This, in Bill Kristol’s rather brilliant phrase, is “performative authoritarianism.” It has a real cost-- it delegitimizes liberal democracy by mocking it and corrodes democratic institutions by undermining them. But it is not the cost of finding ourselves run by an American Viktor Orbán. Orbán saw the coronavirus emergency the way most wannabe strongmen would and the way I feared Trump might: as an opportunity to further neuter any constitutional checks on him and rule by decree. Trump saw it purely as an obstacle to his reelection message about a booming economy, a blot on his self-image, an unfair spoiling of his term. Instead of exploiting it, he whined about it. He is incapable of empathy and so simply cannot channel the nation’s grief into a plan of action. So he rambles and digresses and divides and inflames. He has managed in this crisis to tell us both that he is all-powerful and that he takes no responsibility for anything.

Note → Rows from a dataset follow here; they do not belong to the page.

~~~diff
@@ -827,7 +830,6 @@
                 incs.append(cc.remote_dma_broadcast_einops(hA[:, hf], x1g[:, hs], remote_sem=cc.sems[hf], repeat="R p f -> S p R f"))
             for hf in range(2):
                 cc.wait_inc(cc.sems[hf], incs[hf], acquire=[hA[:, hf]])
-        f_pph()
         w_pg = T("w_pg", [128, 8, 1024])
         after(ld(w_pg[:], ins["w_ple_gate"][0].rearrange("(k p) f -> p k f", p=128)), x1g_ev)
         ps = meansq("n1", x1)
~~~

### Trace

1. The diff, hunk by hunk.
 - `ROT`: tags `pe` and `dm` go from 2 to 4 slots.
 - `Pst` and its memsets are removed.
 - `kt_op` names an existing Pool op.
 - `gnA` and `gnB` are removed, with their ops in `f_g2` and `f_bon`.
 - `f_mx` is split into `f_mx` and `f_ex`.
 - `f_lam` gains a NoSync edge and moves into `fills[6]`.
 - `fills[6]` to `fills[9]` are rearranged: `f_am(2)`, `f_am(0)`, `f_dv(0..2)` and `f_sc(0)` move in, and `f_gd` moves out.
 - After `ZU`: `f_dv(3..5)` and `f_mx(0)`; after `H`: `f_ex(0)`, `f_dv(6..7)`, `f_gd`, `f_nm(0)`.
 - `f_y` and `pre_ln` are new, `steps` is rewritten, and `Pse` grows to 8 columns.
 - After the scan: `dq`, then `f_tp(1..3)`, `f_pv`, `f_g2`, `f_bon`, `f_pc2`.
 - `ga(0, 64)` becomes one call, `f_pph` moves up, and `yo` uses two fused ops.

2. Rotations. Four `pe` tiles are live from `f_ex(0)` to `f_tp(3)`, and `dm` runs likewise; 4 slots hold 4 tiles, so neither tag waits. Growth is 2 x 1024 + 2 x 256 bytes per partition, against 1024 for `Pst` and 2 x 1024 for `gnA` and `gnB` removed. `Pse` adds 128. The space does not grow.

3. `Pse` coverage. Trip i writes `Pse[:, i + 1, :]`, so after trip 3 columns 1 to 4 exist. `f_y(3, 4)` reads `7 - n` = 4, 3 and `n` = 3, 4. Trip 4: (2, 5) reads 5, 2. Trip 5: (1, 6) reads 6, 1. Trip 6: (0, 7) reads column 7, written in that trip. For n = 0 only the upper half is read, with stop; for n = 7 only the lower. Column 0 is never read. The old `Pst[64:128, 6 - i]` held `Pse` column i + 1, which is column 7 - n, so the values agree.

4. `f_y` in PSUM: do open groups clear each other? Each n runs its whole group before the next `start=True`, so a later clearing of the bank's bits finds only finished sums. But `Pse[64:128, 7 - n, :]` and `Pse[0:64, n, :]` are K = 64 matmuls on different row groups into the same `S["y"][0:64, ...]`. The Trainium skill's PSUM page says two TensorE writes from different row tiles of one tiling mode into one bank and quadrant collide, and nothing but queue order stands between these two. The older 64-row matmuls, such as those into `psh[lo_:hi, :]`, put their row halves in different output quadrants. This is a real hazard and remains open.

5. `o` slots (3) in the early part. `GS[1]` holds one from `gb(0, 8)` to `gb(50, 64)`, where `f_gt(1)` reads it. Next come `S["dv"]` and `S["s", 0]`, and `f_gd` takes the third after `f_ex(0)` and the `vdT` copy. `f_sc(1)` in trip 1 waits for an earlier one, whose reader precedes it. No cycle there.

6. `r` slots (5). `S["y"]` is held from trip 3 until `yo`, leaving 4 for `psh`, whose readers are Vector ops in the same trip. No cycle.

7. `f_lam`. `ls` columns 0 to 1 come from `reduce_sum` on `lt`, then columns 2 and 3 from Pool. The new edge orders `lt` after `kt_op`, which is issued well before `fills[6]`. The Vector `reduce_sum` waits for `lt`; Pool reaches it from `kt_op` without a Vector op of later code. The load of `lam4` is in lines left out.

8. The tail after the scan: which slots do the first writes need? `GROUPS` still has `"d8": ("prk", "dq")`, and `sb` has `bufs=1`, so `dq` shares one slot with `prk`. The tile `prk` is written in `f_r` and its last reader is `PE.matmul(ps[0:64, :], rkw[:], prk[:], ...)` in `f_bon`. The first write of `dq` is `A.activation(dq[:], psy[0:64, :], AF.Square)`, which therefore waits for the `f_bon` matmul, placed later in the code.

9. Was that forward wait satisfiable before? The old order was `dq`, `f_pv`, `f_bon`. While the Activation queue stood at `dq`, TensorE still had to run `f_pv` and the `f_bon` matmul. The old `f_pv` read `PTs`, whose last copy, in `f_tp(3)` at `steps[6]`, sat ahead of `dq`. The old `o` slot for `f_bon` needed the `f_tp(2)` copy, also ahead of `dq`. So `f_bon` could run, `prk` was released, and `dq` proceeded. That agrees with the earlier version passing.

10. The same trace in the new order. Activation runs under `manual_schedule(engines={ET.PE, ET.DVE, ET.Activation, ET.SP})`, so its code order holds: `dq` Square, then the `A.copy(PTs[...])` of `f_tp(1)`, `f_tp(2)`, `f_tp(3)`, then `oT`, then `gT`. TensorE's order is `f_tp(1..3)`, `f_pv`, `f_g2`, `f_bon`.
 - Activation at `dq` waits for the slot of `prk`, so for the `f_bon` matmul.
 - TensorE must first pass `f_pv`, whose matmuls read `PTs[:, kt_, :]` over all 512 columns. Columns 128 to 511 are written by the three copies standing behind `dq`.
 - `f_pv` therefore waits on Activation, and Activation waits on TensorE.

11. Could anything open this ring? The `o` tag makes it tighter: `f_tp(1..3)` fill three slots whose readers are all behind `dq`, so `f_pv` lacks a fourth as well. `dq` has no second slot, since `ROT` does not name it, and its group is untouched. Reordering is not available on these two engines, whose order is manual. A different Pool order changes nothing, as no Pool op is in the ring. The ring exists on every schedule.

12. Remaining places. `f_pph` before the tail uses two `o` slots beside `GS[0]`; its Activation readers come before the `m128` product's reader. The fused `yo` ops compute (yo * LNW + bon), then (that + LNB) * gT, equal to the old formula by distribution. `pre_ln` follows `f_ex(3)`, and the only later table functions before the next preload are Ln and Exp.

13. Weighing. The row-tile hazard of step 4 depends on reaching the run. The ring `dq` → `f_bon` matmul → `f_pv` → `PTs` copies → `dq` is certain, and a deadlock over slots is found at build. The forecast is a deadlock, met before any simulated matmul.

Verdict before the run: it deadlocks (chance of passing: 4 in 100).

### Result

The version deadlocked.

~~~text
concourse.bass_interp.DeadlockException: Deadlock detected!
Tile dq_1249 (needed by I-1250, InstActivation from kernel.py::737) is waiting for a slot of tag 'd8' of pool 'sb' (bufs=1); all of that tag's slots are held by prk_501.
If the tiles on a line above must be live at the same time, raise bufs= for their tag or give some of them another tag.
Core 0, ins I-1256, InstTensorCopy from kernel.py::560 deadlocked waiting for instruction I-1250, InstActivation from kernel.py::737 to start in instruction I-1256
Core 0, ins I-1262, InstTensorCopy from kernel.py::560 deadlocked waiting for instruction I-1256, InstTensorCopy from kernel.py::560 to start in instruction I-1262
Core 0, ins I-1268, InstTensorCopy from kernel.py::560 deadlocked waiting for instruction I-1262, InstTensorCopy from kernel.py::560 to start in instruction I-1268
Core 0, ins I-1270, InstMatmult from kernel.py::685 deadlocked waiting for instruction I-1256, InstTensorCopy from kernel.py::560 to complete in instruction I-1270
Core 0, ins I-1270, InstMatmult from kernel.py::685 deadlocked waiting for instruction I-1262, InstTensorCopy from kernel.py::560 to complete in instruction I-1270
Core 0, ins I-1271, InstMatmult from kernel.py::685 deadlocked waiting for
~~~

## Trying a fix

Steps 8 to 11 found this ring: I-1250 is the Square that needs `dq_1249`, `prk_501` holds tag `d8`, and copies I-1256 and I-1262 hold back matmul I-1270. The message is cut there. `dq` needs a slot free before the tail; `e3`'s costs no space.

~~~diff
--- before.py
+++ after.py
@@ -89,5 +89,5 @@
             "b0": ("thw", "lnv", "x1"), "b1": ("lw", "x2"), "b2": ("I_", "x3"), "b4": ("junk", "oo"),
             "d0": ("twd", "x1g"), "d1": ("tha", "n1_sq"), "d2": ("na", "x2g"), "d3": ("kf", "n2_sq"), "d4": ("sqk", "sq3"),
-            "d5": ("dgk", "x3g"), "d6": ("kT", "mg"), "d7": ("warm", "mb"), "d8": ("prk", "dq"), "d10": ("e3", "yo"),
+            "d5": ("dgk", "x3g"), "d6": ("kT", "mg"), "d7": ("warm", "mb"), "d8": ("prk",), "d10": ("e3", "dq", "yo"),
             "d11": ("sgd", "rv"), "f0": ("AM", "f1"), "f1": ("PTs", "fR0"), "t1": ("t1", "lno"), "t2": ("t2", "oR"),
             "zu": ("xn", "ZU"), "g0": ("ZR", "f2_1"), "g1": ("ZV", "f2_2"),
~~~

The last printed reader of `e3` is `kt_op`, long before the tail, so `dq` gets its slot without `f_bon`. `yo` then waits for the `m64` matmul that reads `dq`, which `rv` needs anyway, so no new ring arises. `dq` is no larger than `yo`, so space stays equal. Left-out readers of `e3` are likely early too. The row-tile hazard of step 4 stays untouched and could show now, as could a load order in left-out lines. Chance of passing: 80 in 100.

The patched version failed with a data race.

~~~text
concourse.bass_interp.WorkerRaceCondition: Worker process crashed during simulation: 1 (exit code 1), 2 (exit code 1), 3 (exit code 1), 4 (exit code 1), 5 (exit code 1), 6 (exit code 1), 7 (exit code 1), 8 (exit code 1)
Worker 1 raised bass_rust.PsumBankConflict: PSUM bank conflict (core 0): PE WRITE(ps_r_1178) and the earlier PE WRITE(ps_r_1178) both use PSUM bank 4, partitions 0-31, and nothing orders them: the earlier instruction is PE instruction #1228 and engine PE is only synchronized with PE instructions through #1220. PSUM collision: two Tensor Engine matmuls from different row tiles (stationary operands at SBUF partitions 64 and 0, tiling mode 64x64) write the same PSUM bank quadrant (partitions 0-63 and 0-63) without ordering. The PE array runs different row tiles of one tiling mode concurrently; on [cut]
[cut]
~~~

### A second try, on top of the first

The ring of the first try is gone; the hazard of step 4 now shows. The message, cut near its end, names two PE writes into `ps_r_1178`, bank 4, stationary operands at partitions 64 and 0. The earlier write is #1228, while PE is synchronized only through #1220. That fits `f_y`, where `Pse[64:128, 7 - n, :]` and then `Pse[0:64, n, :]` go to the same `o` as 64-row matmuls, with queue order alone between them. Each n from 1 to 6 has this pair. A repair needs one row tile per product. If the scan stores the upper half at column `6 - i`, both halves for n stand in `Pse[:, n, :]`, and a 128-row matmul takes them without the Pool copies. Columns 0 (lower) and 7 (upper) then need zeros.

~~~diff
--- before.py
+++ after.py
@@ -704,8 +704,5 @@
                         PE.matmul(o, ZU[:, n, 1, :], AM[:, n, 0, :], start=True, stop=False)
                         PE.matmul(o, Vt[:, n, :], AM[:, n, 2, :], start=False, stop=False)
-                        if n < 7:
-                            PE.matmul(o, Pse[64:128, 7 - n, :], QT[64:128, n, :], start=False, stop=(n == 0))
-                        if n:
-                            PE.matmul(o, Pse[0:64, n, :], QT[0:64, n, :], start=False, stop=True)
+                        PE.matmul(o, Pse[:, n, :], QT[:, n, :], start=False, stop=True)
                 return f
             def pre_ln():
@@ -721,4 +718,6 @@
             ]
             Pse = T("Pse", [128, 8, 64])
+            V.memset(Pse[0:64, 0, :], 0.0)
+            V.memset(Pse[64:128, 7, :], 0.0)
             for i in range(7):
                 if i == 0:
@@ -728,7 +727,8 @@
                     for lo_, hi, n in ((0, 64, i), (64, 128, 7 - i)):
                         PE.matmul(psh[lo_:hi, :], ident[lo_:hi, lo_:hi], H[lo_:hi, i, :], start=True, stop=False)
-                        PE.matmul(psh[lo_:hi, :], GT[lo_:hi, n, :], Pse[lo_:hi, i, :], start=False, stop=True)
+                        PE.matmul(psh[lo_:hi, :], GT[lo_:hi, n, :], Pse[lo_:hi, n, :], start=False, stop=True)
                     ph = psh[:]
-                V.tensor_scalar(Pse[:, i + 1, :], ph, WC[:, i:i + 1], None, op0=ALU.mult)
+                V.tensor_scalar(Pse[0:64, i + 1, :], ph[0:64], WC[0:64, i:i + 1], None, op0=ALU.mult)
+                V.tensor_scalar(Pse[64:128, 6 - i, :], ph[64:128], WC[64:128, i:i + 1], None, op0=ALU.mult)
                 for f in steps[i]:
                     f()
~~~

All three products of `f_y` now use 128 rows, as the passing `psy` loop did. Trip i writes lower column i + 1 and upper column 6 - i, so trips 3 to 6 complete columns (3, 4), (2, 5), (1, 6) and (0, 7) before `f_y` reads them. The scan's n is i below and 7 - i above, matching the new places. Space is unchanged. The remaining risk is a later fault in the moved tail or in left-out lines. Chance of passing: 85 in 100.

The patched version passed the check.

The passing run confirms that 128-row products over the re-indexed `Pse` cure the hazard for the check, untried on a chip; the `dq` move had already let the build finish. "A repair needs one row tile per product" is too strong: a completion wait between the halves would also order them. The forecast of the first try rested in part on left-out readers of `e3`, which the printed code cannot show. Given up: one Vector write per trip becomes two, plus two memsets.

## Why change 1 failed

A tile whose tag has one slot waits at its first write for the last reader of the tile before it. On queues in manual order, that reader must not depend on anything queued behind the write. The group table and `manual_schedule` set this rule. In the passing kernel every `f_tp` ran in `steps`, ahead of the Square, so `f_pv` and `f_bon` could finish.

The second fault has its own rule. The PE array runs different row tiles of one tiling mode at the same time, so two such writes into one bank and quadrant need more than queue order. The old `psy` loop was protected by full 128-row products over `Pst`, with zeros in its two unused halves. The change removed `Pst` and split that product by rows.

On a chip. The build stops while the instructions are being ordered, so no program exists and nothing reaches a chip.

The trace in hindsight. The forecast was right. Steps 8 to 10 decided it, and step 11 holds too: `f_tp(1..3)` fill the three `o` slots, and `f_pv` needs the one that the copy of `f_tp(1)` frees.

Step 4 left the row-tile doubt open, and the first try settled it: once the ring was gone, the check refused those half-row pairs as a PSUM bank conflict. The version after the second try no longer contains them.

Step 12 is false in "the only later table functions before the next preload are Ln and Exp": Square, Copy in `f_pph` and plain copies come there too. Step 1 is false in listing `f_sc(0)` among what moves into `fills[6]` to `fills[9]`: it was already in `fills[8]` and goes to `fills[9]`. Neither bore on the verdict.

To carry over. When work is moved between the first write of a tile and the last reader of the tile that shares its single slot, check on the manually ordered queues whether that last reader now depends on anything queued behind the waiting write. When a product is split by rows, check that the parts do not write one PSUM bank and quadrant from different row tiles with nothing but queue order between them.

And I suspect that this creepy vaudeville act, in a worried and tense country, is beginning to wear real thin. A man who claims total power but only exercises it to protect his personal interests, a man who vaunts his own authority but tolerates no accountability for it, is impressing no one. While governors are acting, Trump is chattering. While people are dying, Trump is bragging about his own ratings, signing his name on stimulus checks, pushing quack remedies, and abetting conspiracy theories about Chinese laboratories. And although there is a rump group of supporters who will follow Trump anywhere and may launch tea party–style protests against social distancing on his behalf, I suspect this fundamental unseriousness after responding to the virus so late is finally taking its toll.

The emergency I feared Trump could leverage to untrammeled power may, in fact, be the single clearest demonstration of his incompetence and irrelevance. Combine this with a calamitous depression and I’m beginning to wonder if it matters that Biden is the Abraham Simpson of American politics. Maybe Biden doesn’t need to win this thing. Maybe Trump could lose it all by himself.


I agree that Trump will in all likelihood lose in November, even against the worst Democratic nominee if my lifetime. Biden, a worthless husk of a corporate shill running on nothing but TrumpBad, can't possibly win but Trump can certainly lose it all on his own. Most polls indicate he already has. But I disagree with Sullivan's premise that Trump is anything less than a two-bit authoritarian and would-be fascist, whether he's a good manager, lazy, crazy or anything else. Trump is an extreme narcissist and utterly incapable of seeing anything outside his own perceived self-interest. If he thinks he's going to lose, he'll unleash the dogs of war. And, in case you forgot, former New Jersey Governor Christine Todd Whitman is a Republican, in fact a Republican who served in George W. Bush's cabinet.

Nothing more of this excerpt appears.